Как-то раз после пресс-показа одного из премьерных спектаклей РАМТа дававшая интервью Женя задала ответный вопрос журналистам: «И все?! А про смыслы?» И это очень характеризует героиню нашего нового материала. К своему делу она относится абсолютно серьезно и с трепетом: и к «правде жизни», с которой выходит на сцену; и к животворящей и меняющей душу человека идее, которую несут спектакли с ее участием; и к «маленьким» ролям, без которых «большие» не прозвучат. И за всем этим стоит какая-то мощная правда внутреннего света, который Женя излучает вокруг. В чем его секрет? Попробуем понять из нашего разговора – о детстве, семье, мечтах и чудесах, о профессиональном пути, выбор которого начался с маминой ошибки…

– Женя, расскажите, пожалуйста, о себе, о своем детстве.

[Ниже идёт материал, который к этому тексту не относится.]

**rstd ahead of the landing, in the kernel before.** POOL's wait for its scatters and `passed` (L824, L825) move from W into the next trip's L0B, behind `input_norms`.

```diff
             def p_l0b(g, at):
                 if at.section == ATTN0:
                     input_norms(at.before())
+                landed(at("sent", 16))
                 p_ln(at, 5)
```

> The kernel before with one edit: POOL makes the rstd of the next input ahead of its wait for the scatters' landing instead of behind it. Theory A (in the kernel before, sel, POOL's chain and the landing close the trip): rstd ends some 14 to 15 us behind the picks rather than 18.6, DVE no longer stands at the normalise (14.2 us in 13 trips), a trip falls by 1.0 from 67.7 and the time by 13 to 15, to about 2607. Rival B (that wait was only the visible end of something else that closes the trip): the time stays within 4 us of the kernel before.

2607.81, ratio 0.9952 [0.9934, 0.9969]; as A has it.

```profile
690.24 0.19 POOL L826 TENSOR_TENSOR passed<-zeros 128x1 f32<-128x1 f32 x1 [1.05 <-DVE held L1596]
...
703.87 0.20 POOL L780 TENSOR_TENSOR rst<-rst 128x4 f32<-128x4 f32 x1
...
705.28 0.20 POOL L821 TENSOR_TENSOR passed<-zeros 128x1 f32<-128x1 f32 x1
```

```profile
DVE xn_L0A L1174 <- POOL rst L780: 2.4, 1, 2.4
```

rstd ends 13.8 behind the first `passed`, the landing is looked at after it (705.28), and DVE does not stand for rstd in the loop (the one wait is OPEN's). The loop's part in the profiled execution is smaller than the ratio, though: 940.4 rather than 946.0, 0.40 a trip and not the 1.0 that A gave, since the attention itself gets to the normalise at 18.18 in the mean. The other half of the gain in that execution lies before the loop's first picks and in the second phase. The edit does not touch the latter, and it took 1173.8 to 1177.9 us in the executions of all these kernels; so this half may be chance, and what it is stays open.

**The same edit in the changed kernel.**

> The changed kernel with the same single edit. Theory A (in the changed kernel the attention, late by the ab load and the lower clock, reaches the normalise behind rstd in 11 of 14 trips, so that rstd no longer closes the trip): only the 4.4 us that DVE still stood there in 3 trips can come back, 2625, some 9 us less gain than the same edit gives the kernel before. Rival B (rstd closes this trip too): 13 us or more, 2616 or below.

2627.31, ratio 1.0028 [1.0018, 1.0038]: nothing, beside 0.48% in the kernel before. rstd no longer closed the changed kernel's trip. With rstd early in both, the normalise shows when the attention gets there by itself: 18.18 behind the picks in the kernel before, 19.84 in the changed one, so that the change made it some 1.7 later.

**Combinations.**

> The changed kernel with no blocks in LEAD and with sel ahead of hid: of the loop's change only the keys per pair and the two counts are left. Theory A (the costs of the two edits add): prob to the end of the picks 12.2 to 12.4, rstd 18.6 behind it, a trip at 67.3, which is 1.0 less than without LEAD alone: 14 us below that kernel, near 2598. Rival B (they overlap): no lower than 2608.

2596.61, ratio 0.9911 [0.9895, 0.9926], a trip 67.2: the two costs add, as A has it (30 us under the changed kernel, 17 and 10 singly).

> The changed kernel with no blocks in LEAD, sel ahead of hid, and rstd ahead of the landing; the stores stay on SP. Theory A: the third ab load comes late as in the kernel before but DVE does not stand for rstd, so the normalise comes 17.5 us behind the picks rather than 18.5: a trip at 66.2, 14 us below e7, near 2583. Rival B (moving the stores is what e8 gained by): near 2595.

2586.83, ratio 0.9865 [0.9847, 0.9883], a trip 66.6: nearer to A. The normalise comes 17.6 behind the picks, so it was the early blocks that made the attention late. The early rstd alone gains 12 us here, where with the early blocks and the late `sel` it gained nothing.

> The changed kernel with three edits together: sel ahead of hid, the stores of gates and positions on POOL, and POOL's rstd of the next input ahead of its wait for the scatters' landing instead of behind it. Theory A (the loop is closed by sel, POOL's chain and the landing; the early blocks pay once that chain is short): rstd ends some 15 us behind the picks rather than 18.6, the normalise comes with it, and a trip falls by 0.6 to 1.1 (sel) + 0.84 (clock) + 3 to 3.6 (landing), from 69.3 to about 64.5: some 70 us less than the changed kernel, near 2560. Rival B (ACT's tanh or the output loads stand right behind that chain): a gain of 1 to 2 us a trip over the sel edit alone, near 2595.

– Я родилась под Екатеринбургом в маленьком шахтерском городке Дегтярске. Мои родители познакомились именно там, отучились и стали геологами, их распределили в Новосибирскую область, и все мое детство и юность прошли в Сибири. А летом я ездила и наслаждалась Уралом, поэтому у меня две родины – Урал и Сибирь. Жила я всегда в своем доме, я – дитя природы: лес, озера – все рядом. Поэтому мне было очень сложно привыкать к городской обстановке.

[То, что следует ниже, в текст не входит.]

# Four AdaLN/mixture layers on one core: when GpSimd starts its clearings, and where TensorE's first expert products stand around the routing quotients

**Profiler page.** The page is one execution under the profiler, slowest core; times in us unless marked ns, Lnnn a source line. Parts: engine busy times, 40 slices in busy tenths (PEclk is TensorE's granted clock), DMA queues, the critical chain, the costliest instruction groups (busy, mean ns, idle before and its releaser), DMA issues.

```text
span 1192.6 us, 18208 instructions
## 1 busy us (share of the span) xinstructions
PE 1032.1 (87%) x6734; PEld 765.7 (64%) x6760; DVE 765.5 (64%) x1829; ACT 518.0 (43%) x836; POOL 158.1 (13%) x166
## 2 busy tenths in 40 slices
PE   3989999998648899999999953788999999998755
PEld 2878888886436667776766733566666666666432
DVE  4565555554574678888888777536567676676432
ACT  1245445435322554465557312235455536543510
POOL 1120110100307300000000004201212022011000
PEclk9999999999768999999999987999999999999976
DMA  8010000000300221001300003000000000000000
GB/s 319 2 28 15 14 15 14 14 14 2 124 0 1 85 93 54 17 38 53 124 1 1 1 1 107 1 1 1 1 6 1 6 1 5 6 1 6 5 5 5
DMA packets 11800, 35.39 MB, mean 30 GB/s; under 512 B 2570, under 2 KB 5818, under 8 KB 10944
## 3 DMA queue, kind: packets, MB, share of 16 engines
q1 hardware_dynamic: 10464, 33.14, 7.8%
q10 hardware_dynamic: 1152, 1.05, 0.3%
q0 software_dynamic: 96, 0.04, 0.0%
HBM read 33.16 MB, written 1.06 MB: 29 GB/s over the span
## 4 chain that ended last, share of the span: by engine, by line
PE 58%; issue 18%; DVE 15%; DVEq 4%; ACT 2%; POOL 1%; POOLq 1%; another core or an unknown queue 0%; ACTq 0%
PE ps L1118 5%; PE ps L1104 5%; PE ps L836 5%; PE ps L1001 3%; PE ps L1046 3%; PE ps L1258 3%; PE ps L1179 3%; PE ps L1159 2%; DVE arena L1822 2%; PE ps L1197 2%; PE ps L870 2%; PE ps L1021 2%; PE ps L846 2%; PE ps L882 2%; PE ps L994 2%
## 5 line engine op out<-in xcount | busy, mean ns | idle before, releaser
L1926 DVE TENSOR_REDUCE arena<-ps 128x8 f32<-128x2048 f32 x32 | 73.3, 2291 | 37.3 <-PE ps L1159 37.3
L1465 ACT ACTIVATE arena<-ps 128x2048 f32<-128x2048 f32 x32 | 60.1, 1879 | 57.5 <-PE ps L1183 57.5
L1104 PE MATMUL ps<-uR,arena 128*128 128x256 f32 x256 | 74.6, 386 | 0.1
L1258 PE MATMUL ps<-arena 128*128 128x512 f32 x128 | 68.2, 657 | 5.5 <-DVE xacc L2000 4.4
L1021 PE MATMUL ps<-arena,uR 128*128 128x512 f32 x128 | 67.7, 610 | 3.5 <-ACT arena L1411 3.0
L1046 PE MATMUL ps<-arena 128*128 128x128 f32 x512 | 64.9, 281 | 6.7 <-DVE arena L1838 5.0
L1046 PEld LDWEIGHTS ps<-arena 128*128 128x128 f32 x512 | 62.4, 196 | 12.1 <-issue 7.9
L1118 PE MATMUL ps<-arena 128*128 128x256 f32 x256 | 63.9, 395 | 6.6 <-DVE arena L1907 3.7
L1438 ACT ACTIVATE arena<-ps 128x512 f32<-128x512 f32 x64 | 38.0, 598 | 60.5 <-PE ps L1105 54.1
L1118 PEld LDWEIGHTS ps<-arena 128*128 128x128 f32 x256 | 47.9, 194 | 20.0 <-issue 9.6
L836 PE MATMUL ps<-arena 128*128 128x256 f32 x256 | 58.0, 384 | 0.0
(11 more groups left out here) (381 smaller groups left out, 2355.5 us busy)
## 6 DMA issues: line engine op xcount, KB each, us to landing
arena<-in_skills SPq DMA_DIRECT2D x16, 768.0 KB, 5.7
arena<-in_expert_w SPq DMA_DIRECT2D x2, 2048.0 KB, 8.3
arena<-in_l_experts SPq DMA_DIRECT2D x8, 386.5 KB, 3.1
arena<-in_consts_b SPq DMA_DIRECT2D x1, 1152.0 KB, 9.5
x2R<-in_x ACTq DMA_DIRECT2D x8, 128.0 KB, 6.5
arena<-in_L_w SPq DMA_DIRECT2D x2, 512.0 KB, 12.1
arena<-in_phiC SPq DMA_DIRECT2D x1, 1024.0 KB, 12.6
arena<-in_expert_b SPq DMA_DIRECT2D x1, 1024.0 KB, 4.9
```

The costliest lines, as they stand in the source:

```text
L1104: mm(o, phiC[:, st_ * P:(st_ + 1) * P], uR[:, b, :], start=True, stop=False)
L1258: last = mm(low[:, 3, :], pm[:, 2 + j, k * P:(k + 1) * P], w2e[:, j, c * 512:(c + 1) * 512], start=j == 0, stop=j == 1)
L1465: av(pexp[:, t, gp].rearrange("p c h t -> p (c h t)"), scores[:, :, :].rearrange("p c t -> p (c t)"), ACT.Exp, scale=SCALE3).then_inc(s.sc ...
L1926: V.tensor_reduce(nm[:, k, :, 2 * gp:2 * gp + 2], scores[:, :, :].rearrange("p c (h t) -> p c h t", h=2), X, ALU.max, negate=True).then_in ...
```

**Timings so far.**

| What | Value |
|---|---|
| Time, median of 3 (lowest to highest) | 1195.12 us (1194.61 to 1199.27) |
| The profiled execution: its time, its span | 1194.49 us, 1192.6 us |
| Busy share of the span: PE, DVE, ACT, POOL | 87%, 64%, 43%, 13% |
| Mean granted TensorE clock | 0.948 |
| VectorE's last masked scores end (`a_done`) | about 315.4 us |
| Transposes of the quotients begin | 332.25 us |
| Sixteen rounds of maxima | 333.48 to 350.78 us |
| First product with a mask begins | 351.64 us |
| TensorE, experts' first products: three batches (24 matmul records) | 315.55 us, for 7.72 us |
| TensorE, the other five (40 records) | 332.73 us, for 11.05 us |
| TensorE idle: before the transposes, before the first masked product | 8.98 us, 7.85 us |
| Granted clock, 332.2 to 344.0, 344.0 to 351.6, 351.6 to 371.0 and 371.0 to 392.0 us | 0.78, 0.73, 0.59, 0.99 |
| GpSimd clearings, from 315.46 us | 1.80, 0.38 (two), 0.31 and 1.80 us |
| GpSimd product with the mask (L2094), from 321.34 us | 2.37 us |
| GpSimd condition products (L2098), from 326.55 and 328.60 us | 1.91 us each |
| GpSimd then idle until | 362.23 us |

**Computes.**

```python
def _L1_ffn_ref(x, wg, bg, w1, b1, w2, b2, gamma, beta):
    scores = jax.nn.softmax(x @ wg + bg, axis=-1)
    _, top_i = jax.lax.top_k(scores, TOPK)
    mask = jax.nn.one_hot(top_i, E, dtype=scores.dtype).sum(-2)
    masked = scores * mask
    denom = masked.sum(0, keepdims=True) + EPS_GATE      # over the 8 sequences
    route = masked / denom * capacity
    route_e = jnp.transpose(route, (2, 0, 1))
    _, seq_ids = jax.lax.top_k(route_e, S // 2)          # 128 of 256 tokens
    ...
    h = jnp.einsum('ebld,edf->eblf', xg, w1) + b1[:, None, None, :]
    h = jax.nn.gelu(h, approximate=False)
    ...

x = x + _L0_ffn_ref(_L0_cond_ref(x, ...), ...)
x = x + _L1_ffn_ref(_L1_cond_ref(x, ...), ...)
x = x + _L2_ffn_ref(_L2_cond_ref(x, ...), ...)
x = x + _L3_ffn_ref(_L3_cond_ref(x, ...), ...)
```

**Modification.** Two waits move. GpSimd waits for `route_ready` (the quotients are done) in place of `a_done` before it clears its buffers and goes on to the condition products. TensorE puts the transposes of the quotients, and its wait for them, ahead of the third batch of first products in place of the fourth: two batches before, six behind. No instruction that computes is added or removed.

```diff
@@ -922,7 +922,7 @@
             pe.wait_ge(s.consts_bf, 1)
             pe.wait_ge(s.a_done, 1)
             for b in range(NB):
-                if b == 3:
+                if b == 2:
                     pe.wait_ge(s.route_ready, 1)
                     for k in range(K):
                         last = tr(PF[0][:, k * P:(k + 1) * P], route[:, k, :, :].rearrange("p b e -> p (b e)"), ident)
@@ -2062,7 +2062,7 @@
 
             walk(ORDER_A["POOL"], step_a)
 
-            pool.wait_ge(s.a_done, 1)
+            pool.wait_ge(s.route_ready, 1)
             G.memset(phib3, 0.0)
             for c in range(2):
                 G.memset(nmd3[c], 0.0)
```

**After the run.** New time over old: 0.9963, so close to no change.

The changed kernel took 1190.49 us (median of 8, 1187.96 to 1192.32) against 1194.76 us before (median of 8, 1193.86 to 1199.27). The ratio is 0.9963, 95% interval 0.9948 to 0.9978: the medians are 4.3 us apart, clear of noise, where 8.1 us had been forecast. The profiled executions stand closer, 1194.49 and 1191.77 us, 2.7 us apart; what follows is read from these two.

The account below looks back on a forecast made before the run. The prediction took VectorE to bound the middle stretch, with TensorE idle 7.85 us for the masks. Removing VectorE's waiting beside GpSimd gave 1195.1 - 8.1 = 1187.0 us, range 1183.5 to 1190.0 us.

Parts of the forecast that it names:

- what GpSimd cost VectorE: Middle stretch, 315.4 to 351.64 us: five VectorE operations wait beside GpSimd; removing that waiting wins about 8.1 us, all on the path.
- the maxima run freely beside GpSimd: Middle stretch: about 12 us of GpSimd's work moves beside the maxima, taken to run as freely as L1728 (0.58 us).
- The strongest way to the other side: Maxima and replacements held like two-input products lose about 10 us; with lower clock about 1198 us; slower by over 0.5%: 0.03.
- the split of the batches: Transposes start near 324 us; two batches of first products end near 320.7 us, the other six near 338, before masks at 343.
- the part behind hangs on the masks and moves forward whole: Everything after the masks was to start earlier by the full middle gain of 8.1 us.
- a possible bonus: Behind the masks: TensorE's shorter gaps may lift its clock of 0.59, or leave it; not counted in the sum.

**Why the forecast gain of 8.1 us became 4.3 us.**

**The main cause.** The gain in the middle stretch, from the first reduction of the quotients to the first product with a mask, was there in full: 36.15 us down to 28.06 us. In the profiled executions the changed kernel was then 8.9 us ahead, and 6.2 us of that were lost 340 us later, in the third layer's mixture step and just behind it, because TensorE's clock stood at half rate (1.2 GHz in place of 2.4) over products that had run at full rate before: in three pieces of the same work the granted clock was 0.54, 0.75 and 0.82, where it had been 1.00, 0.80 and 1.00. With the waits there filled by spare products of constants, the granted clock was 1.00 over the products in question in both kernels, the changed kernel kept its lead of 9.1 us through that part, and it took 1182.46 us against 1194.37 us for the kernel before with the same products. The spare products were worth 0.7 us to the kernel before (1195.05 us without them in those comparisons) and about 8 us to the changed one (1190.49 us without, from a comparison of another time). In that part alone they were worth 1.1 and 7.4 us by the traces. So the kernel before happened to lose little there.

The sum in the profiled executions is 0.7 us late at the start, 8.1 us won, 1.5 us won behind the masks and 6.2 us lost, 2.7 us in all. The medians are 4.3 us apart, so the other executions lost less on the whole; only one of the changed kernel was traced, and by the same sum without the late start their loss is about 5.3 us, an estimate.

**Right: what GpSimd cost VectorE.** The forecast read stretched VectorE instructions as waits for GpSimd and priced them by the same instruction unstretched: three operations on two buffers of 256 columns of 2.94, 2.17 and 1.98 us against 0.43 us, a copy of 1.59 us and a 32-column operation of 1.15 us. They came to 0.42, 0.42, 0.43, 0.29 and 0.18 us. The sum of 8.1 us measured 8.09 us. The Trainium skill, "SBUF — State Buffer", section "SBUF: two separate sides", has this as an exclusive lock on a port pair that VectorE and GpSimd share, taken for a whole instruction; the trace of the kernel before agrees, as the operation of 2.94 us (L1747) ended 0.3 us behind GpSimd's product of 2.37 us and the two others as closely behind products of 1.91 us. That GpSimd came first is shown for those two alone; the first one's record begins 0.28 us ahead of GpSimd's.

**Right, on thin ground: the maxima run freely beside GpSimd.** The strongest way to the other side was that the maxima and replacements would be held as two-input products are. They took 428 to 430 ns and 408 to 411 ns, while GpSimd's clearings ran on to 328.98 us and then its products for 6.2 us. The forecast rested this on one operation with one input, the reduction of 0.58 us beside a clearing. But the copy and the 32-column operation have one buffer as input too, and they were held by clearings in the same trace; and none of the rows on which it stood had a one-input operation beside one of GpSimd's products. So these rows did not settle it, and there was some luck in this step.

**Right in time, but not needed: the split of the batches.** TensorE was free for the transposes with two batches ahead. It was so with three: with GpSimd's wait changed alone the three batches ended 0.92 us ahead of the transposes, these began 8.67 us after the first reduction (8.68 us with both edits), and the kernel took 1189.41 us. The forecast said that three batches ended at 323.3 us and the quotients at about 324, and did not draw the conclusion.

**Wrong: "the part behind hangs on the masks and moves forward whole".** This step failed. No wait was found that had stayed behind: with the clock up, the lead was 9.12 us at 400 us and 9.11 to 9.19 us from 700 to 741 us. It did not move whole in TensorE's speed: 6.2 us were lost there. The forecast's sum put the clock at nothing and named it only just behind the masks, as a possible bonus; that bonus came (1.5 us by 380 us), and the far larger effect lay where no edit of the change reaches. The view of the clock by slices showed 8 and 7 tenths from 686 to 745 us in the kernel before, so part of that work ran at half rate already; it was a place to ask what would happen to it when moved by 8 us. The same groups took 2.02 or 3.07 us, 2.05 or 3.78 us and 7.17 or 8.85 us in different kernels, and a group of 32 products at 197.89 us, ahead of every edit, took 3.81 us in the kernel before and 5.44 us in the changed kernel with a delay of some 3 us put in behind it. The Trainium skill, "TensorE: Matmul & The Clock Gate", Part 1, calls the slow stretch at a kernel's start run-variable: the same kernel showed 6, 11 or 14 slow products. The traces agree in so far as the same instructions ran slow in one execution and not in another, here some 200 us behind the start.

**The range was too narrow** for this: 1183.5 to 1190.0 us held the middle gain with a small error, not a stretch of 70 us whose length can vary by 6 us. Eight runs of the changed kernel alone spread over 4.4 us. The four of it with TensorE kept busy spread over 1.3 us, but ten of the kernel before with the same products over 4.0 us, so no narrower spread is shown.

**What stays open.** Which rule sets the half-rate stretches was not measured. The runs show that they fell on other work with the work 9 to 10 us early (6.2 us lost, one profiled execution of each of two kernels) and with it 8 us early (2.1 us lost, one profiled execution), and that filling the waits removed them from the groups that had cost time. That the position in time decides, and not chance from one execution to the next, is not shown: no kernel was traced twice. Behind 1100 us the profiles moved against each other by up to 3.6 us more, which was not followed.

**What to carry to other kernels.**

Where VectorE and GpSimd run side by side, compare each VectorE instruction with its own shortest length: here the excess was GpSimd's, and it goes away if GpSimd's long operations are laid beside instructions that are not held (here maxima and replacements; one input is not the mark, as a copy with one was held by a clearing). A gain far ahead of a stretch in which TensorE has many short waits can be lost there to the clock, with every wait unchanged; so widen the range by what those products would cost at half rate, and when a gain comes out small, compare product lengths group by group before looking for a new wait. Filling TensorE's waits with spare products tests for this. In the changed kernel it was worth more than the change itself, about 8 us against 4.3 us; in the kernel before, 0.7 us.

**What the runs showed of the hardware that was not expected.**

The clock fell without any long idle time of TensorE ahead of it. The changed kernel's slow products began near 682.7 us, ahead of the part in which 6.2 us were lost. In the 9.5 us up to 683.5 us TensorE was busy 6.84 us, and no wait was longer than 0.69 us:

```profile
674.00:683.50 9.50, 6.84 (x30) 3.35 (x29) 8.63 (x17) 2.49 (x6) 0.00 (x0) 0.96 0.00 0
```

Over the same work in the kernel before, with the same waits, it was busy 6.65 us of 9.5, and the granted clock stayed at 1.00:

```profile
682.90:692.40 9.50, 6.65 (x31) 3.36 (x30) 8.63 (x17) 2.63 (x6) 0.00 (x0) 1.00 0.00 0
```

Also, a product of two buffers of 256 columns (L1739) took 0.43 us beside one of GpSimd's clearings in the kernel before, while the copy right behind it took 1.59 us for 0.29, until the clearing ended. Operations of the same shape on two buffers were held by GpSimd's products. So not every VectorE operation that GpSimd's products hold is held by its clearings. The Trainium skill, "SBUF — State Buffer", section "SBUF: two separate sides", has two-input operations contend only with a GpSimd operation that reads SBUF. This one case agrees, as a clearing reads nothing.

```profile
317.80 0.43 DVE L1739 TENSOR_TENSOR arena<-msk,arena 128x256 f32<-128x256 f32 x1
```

В Москву я попала случайно. Так распорядилась жизнь, повела меня плавно, нежно и вывела на актерский путь. Когда мама спросила: «Кем ты хочешь стать?» – я сказала: «Мам, я люблю делать людей красивыми. Может быть, мне в визажисты?» (Чем я сейчас и занимаюсь, практически сама себя гримирую перед спектаклем, и мне это нравится). А мама записала меня на курсы парикмахеров в Новосибирске. Это было в 11 классе. Правда, она была не в курсе, что курсы находятся в «Доме моделей» и в этот день там набирали на курсы… моделей. Когда мы пришли туда с мамой, я – будучи небольшого роста – увидела прекрасных высоких девушек и парней, вслед за которыми тоже вышла на авансцену. На меня посмотрели удивленно и спросили: «Девочка, а что ты здесь делаешь?» – «Я пришла учиться на парикмахера!» – «А ты знаешь, что здесь учат на моделей?» Я не знала, но судьба моя была уже решена. Мне сказали: «Мы берем тебя за твою улыбку».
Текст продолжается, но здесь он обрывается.